Генри был чрезвычайно доволен самим собой. Он не только решил свои трудности, но и протянул руку помощи Диане, причем без всякого риска для себя жениться на ней.

— Ваш план, мистер Уэстон, это чистейшее безумие. — Диана от досады закусила губу.

Генри счел себя несправедливо обиженным столь искренним и горячим выпадом.

— Мой план гениален, — поправил он себя, не в силах отвести глаз от ее чувственных губ. — Зовите меня Генри.

Внезапно возникшее влечение между мистером Уэстоном и мисс Мерриуэзер было бы совершенно недопустимо, тогда как между Генри и Дианой оно имело все шансы на дальнейшее существование.

— Называть вас по имени мне как-то неудобно. Нет, нет, это непристойно.

Генри улыбнулся:

— Ну, что ж, в таком случае я мог бы с огромным удовольствием рассказать кое-что о тех радостях, которые дарит нам непристойность.

— О, как вы добры. Я очень ценю ваше желание помочь мне. Но если вы чуть-чуть подумаете, то сразу поймете: ваш план неосуществим. Нам пора возвращаться в дом. Моя матушка, наверное, уже волнуется, пытаясь понять, куда я подевалась.

Однако Генри не собирался так легко отступать от задуманного. Если ему не удалось убедить Диану с помощью логики, тогда придется подойти к этому делу с другой стороны.

— Вы правы, — сказал он, поворачивая вместе с ней к дому. — Простите меня. Идея действительно глупая.

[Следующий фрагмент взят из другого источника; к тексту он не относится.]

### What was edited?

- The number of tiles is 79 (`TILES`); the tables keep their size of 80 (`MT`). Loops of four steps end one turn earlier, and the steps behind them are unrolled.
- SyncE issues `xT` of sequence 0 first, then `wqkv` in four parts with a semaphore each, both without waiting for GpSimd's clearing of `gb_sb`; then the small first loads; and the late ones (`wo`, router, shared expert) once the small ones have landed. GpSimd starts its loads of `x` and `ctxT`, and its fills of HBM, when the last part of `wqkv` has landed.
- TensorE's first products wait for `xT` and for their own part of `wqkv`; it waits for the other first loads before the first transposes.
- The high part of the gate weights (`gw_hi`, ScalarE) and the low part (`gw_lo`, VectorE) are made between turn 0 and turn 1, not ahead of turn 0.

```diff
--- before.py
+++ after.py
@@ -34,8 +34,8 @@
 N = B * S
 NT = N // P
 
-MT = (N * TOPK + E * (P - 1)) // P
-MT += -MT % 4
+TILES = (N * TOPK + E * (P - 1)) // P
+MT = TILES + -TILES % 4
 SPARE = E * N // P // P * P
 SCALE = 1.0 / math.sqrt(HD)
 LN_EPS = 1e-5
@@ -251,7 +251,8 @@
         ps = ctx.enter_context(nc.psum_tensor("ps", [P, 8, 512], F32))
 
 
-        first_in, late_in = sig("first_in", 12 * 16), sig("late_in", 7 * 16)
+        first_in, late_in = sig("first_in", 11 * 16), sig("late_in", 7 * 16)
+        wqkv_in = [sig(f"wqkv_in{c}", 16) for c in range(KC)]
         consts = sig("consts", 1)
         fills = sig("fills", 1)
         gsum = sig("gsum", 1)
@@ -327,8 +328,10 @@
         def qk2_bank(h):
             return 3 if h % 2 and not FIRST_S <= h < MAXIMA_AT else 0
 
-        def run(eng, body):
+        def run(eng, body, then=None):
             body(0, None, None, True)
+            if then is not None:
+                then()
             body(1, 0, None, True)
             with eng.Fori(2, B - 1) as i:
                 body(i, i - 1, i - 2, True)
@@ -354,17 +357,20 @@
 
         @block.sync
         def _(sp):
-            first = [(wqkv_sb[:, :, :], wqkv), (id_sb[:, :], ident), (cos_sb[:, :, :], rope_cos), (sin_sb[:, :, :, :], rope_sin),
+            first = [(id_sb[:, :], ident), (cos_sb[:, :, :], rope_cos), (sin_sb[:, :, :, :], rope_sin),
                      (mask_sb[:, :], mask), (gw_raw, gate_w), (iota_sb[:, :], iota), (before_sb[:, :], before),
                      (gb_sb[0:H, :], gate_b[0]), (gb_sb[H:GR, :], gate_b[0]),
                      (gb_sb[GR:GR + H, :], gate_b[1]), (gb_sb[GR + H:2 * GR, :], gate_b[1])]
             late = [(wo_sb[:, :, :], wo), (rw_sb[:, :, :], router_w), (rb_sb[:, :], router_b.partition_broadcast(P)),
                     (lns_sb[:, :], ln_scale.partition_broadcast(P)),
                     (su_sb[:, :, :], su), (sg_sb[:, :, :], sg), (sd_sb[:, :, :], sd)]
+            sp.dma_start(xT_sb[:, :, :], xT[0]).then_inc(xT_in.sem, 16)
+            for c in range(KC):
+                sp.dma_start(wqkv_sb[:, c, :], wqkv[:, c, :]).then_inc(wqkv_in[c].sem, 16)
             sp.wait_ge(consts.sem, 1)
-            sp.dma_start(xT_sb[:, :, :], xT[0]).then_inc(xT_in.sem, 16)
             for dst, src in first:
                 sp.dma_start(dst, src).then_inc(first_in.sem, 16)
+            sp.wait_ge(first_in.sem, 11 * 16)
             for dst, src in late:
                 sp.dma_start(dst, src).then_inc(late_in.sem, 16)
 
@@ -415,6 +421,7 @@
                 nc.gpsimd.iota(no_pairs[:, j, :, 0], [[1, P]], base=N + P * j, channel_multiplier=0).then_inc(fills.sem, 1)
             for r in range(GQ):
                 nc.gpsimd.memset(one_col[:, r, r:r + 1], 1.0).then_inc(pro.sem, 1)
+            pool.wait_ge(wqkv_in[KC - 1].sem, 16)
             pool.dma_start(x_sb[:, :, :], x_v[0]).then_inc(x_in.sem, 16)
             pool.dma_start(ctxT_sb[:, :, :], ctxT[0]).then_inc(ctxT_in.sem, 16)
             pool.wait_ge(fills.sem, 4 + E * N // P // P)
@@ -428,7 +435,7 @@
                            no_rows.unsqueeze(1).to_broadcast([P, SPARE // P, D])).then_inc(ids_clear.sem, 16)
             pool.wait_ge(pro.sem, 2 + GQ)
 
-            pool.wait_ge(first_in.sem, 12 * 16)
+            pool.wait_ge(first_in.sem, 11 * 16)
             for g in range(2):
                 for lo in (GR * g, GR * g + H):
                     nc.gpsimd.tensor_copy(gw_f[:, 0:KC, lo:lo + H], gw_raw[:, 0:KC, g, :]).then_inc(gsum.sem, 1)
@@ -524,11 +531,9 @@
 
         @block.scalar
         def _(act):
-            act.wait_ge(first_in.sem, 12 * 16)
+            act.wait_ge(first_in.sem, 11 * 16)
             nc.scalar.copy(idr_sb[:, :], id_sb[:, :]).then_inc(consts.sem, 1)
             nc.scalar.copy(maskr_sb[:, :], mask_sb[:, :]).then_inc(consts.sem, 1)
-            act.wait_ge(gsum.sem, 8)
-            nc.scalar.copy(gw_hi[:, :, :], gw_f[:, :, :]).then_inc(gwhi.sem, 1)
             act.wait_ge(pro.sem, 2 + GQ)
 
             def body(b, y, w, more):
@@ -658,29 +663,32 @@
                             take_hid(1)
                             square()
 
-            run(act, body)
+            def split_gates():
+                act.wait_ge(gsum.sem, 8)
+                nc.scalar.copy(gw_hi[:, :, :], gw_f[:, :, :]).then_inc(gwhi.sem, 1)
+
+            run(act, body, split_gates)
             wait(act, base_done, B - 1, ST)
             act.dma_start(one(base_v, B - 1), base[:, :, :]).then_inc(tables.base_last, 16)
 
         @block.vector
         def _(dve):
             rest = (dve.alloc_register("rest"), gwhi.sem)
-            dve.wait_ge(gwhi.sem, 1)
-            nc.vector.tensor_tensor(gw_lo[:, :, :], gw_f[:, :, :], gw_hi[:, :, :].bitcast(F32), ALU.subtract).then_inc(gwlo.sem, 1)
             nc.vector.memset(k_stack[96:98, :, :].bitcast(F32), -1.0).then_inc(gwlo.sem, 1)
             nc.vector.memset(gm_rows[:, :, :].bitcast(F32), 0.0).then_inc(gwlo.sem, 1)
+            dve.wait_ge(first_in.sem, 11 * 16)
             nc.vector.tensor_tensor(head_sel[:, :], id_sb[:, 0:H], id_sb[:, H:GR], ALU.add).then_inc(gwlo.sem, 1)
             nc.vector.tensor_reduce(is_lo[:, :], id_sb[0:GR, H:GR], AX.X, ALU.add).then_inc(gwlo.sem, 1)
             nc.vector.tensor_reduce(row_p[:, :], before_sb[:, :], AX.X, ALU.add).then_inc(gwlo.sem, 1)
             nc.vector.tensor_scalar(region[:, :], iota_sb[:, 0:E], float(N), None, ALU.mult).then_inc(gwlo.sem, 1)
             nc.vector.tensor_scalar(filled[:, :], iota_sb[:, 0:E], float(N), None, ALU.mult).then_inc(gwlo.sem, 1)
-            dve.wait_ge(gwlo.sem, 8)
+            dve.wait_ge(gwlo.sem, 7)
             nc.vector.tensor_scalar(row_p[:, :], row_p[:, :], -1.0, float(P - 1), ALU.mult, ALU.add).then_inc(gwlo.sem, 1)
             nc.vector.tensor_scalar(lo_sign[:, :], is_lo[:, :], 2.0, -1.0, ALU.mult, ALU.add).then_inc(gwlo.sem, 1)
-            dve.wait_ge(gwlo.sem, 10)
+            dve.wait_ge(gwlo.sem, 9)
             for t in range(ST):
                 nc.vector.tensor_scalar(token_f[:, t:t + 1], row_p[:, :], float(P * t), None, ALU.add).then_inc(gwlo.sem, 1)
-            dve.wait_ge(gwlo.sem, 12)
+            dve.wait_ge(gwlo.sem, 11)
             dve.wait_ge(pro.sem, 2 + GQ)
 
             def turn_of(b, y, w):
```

И конечно, неосуществимая.

— То же самое я сказала чуть раньше, — подозрительно поглядывая на него, сказала Диана.

— Я ведь совсем упустил из виду одну, наиболее важную деталь подобного ухаживания.


— Какую же?

— Правдоподобность.

Диана опустила плечи и снова замкнулась:

— Никто не поверит в то, что вы увлеклись мной.

Генри привел ее в дом, но вместо того, чтобы подняться по лестнице в зал, он толкнул ближайшую дверь и вошел внутрь. Это была библиотека. К счастью, там никого не оказалось. Не зря говорят: нахальство — второе счастье. Как это ни удивительно, но в чужих домах Генри Уэстону в нужный момент всегда попадались пустые комнаты. Он потянул Диану за собой и, как только они оказались внутри, закрыл двери.